◆ Task objective
Would you please copy each line of the data in which the string "PEld" occurs?

◆ Input
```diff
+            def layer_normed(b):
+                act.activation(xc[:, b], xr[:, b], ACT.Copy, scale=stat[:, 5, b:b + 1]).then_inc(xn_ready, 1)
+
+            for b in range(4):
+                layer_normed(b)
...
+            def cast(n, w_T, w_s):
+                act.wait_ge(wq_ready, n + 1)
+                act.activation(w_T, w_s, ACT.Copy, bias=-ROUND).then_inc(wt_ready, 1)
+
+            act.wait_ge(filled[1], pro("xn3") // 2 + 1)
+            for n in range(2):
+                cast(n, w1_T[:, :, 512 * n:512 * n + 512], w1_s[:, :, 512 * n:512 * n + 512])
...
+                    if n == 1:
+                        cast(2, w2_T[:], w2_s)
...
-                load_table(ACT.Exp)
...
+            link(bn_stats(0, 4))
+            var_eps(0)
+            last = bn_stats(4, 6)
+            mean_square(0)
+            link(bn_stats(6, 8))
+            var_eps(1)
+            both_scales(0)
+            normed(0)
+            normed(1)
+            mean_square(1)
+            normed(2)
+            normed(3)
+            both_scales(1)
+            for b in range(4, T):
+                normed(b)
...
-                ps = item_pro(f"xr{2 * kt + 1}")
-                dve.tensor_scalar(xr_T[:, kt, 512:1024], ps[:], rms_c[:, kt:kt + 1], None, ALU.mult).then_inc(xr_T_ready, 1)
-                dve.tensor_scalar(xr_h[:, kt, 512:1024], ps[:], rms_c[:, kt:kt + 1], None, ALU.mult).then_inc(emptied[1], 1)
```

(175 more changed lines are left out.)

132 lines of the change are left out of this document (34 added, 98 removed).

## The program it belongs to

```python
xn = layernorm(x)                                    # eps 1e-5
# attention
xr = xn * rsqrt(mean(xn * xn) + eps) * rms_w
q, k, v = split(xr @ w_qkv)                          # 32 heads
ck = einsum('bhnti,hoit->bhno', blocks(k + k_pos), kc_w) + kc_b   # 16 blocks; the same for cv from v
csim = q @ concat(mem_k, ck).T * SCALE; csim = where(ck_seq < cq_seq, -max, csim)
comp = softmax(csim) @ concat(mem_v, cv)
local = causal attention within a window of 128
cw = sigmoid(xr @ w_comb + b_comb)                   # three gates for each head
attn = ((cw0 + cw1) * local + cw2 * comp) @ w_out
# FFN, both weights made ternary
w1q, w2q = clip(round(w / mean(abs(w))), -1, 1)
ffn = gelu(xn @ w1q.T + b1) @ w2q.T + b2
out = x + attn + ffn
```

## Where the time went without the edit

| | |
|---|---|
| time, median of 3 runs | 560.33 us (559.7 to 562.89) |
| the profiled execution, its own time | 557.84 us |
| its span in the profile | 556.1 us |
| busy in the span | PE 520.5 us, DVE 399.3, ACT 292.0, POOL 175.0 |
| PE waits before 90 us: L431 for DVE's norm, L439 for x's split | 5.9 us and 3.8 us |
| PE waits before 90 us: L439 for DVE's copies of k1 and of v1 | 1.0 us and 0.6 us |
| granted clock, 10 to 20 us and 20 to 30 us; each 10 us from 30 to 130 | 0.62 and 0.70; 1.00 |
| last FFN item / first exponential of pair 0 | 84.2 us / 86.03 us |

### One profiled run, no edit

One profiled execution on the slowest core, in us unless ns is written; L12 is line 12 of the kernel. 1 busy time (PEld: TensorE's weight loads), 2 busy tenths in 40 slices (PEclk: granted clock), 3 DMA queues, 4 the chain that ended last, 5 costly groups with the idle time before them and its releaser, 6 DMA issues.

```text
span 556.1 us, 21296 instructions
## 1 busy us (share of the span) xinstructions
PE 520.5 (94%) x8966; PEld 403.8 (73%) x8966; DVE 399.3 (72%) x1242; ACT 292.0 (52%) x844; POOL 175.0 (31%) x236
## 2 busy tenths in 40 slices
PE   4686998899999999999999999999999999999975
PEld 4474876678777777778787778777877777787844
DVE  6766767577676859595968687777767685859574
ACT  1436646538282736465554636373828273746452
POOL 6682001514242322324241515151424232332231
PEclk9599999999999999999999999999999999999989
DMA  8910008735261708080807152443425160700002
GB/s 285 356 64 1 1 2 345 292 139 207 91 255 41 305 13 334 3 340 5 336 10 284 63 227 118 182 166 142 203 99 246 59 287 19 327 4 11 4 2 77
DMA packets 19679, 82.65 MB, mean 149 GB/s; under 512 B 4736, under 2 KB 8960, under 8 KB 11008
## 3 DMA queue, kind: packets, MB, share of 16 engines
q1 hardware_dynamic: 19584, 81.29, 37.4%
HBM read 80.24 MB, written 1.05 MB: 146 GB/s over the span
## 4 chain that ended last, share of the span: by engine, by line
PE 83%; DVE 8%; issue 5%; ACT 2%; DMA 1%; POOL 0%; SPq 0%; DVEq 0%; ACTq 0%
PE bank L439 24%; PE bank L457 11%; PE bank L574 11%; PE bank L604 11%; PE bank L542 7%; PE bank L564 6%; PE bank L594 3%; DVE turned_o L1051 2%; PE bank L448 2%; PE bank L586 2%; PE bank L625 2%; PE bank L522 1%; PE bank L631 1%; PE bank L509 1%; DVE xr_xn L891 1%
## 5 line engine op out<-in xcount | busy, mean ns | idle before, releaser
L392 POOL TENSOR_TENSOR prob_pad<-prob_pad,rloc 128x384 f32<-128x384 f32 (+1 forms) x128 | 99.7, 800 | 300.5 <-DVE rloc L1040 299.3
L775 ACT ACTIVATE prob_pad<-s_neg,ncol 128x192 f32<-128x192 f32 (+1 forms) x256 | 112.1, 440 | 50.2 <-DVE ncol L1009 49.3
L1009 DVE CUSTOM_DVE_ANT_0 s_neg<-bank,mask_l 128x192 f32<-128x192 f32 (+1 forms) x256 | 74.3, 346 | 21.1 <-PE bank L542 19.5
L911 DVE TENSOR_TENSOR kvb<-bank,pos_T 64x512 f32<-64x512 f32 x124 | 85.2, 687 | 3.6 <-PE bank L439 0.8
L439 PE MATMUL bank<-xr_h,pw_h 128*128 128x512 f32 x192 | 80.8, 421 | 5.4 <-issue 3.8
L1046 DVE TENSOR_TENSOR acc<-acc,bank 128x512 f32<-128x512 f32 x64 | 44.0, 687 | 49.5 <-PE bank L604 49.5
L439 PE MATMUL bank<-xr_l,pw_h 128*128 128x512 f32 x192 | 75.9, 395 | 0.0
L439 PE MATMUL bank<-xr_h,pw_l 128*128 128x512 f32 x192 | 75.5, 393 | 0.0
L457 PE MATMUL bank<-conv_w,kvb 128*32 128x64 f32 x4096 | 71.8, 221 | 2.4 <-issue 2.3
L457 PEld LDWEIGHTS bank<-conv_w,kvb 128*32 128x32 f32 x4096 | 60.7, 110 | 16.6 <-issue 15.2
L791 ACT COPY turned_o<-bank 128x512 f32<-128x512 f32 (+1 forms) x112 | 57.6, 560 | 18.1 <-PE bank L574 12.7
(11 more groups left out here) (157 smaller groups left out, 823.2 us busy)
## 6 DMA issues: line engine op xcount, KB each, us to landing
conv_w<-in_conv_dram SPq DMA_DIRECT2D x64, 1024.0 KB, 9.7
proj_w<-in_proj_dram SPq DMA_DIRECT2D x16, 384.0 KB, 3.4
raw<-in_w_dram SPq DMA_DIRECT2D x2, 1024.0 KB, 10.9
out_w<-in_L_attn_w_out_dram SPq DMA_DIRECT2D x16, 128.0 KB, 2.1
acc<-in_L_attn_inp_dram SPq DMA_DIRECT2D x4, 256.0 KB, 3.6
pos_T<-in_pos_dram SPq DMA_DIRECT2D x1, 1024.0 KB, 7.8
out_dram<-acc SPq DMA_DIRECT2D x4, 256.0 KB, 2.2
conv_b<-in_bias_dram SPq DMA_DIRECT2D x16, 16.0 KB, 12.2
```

◆ Your solution
One profiled execution on the slowest core, in us unless ns is written; L12 is line 12 of the kernel. 1 busy time (PEld: TensorE's weight loads), 2 busy tenths in 40 slices (PEclk: granted clock), 3 DMA queues, 4 the chain that ended last, 5 costly groups with the idle time before them and its releaser, 6 DMA issues.
PE 520.5 (94%) x8966; PEld 403.8 (73%) x8966; DVE 399.3 (72%) x1242; ACT 292.0 (52%) x844; POOL 175.0 (31%) x236
PEld 4474876678777777778787778777877777787844
L457 PEld LDWEIGHTS bank<-conv_w,kvb 128*32 128x32 f32 x4096 | 60.7, 110 | 16.6 <-issue 15.2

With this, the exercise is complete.